Using surveillance data for flu-like diseases to pick out abnormal fluctuations is a well-known technique. However, that kind of data is highly sensitive to changes in healthcare-seeking behavior, which likely shifted in unpredictable ways in March as the pandemic was taking off in the US. People with mild symptoms may have been more likely to visit the doctor because they were worried they had the coronavirus, or less likely to do so because they were afraid of catching it in a clinic. “It’s not clear to me that [the authors] account for this change in care-seeking behavior adequately,” Reich says.

It’s possible that some of the observed surge could be explained by other cold-causing viruses, notes Shaman, adding that he’d like to see more work untangling which other viruses were circulating in March. Although “it’s possible that there could be the perfect confound where there was some respiratory syncytial virus that blew up in New York,” Washburne says, he and Silverman think the surge is most likely due to COVID-19, he adds.

Shaman notes that the team’s estimates are also highly sensitive to certain assumptions, such as reasoning that one-third of SARS-CoV-2–infected people will visit the doctor, which may not reflect reality. Arthur Reingold, an epidemiologist at the University of California, Berkeley, tells Science News that assuming clinics that participate in the ILI reporting network see a similar cohort of patients as other clinics do may also not be necessarily true.

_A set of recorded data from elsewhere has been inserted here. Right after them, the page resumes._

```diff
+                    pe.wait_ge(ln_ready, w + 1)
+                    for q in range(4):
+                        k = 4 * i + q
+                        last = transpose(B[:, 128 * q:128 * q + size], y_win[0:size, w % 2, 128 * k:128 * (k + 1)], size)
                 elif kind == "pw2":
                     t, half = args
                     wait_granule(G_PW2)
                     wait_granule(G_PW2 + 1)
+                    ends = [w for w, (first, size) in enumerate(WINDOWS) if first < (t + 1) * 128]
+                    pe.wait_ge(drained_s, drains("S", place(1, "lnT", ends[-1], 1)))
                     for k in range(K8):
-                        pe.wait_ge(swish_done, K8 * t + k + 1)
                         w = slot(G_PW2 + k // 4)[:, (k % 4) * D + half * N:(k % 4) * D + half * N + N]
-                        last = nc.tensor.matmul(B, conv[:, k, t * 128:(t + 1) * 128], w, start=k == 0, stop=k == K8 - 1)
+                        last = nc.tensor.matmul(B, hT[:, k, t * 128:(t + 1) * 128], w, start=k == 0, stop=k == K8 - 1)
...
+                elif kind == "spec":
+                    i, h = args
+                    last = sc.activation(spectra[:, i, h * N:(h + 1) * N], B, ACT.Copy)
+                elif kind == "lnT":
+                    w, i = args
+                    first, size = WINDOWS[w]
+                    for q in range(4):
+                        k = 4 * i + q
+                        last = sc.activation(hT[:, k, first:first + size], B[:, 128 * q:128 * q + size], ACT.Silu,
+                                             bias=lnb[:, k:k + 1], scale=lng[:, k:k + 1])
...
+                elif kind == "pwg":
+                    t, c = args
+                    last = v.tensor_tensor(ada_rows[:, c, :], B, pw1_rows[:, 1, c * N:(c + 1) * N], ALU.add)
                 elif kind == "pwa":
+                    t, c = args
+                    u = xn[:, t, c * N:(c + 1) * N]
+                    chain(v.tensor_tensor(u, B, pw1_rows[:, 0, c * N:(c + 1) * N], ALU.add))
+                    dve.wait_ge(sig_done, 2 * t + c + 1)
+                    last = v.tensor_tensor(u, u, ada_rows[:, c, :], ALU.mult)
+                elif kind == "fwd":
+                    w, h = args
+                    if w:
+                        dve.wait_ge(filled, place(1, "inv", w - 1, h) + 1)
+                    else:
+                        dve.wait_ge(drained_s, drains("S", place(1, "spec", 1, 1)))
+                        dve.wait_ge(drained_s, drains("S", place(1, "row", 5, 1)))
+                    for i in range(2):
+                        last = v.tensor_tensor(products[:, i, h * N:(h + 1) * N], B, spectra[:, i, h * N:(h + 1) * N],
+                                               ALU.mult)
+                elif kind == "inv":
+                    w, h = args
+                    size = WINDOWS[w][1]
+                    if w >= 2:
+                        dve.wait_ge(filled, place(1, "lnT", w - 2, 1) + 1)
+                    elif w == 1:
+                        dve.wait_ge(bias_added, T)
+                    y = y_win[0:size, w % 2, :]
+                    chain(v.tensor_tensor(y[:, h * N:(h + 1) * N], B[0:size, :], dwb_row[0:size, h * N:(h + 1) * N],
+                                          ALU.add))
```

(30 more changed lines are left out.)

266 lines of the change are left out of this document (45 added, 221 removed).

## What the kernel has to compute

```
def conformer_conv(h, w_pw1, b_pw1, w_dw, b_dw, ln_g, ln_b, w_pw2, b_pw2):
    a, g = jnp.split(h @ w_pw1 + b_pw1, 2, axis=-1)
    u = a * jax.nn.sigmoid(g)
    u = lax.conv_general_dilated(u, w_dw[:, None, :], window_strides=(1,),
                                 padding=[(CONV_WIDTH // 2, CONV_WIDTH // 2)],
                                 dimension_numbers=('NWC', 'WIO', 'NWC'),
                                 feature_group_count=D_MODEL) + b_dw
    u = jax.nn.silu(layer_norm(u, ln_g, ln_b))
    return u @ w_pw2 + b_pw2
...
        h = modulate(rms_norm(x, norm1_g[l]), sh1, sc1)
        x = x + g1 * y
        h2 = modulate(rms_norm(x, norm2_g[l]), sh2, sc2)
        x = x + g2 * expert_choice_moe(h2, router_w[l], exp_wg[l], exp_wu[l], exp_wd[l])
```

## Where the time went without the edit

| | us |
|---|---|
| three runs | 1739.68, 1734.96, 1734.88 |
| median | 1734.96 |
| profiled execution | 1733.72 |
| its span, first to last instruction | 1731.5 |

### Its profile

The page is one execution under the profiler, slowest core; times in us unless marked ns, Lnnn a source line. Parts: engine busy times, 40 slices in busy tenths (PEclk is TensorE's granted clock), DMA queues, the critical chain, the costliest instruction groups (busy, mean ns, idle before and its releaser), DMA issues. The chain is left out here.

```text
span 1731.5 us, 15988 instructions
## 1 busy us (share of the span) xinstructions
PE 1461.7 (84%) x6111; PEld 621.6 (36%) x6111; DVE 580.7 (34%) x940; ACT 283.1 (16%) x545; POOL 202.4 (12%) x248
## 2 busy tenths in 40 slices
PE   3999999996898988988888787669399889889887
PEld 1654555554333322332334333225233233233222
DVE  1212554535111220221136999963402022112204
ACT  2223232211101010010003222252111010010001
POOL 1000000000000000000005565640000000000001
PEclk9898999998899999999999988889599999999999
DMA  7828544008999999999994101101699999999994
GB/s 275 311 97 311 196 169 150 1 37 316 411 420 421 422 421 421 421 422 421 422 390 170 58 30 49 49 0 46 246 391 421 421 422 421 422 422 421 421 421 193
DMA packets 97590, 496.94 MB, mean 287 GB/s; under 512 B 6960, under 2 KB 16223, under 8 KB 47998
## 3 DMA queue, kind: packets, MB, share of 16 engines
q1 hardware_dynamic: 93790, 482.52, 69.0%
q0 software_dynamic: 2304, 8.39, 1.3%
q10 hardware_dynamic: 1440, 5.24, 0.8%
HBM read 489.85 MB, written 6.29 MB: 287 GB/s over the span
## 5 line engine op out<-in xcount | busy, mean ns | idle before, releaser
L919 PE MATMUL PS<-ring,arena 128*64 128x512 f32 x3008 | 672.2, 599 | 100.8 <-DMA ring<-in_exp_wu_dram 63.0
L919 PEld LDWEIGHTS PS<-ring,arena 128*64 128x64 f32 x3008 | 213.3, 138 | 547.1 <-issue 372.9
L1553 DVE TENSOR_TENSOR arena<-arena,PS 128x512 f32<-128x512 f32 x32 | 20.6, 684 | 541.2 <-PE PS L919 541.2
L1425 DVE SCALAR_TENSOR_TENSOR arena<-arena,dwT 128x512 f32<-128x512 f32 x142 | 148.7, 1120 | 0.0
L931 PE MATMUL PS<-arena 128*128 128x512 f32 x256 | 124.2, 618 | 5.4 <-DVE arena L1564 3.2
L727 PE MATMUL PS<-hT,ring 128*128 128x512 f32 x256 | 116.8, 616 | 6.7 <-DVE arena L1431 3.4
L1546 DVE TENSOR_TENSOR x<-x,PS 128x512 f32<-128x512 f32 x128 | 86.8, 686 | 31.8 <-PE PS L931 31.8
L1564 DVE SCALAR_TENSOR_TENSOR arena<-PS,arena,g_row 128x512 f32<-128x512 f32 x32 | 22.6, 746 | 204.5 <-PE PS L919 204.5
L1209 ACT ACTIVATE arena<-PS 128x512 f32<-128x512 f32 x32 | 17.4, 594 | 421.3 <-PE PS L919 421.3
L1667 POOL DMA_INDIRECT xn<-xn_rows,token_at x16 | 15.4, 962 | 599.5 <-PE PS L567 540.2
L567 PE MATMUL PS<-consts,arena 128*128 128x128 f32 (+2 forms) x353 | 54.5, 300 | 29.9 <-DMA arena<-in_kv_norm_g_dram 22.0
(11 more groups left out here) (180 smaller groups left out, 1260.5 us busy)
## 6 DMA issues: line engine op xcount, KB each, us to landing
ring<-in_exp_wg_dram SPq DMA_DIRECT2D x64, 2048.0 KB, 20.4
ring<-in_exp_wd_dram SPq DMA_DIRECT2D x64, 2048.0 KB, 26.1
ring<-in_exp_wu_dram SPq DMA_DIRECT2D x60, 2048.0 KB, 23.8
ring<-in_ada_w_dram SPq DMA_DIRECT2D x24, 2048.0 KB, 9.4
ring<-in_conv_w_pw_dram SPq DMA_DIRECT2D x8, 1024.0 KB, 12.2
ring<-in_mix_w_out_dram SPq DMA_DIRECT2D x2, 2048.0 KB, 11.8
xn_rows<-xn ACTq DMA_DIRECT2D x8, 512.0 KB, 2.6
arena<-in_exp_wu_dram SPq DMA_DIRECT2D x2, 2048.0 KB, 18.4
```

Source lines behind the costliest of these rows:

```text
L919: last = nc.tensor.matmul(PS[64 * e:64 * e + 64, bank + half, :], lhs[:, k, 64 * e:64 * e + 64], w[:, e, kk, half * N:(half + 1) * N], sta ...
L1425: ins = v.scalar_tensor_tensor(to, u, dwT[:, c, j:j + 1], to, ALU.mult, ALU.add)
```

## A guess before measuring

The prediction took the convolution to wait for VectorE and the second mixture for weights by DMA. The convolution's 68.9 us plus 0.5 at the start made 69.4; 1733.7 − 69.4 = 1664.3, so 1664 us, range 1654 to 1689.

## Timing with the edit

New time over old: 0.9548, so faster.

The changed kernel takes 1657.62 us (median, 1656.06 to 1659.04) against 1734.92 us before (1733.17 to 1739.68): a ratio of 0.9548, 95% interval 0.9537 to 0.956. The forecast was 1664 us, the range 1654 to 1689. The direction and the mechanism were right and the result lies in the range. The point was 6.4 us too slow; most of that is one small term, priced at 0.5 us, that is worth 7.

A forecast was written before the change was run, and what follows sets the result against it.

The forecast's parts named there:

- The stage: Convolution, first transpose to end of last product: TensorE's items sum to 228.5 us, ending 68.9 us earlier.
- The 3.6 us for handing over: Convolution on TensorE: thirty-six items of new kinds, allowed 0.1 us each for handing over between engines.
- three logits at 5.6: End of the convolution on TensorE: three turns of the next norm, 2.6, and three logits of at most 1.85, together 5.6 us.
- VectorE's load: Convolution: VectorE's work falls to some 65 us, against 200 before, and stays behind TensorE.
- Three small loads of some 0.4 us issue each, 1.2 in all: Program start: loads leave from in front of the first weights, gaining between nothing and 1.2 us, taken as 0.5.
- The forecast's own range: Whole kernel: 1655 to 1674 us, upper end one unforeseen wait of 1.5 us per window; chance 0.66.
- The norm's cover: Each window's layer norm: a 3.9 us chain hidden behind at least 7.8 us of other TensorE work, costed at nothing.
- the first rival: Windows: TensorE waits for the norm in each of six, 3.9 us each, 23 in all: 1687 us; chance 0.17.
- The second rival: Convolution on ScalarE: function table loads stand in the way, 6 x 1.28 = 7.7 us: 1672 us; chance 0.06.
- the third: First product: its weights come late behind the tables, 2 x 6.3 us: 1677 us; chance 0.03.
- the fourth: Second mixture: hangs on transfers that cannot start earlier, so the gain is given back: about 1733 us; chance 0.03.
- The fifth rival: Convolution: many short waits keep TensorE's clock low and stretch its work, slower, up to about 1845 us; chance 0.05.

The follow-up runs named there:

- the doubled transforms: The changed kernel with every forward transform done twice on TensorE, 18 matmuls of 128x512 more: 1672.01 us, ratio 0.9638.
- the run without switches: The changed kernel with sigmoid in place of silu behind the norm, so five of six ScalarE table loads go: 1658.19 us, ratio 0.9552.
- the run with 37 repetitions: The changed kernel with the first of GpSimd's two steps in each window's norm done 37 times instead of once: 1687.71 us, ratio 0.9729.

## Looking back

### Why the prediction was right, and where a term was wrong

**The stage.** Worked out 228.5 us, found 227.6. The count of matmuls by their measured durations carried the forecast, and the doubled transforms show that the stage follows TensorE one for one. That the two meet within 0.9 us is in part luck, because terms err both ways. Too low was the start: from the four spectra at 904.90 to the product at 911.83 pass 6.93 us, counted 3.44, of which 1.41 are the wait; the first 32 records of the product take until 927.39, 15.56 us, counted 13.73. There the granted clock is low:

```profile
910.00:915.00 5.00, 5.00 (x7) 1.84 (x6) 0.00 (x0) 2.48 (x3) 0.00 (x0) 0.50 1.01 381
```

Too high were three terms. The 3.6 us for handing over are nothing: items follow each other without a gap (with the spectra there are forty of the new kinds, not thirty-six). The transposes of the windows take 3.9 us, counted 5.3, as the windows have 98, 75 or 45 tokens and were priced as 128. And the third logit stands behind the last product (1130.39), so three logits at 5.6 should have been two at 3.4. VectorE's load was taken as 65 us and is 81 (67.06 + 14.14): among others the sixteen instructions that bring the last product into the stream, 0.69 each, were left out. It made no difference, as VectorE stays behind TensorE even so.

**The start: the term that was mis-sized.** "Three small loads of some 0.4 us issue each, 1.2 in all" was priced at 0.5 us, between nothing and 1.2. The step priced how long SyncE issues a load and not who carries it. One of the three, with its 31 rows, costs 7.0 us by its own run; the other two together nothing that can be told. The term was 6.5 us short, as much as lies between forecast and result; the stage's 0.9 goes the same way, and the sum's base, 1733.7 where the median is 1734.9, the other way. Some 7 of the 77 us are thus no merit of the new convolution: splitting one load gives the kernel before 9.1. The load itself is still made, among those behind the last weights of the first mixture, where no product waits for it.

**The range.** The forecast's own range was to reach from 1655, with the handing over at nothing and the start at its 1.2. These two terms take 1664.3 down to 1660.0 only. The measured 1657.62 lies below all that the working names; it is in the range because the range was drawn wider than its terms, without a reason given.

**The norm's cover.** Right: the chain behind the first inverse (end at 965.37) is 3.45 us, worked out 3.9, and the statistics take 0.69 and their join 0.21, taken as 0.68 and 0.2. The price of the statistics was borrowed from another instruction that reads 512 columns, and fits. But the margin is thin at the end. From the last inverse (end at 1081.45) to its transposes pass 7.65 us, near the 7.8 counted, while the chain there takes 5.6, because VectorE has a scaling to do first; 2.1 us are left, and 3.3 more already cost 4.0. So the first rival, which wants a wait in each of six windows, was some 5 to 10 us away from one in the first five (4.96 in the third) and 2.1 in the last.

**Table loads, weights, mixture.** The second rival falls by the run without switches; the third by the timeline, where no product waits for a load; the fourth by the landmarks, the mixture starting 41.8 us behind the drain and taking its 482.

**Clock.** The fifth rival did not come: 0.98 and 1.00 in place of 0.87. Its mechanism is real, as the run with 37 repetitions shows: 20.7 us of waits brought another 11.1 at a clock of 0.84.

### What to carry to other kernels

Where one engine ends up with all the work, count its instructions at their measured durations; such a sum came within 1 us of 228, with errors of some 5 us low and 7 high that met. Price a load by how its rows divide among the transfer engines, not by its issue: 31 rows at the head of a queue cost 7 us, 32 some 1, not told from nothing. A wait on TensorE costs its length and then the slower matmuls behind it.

To the authors, their results demonstrate the potential utility of using symptom-based surveillance data as an early warning system for emerging epidemics, particularly for low- and middle-income countries with poor testing capacity, Silverman says. “Just asking people what their symptoms are, even though it’s not perfect . . . is really useful, even when it’s not designed for the disease that you originally thought.”

J.D. Silverman et al., “Using influenza surveillance networks to estimate state-specific prevalence of SARS-CoV-2 in the United States,” Science Translational Medicine, doi:10.1126/scitranslmed.abc1126, 2020.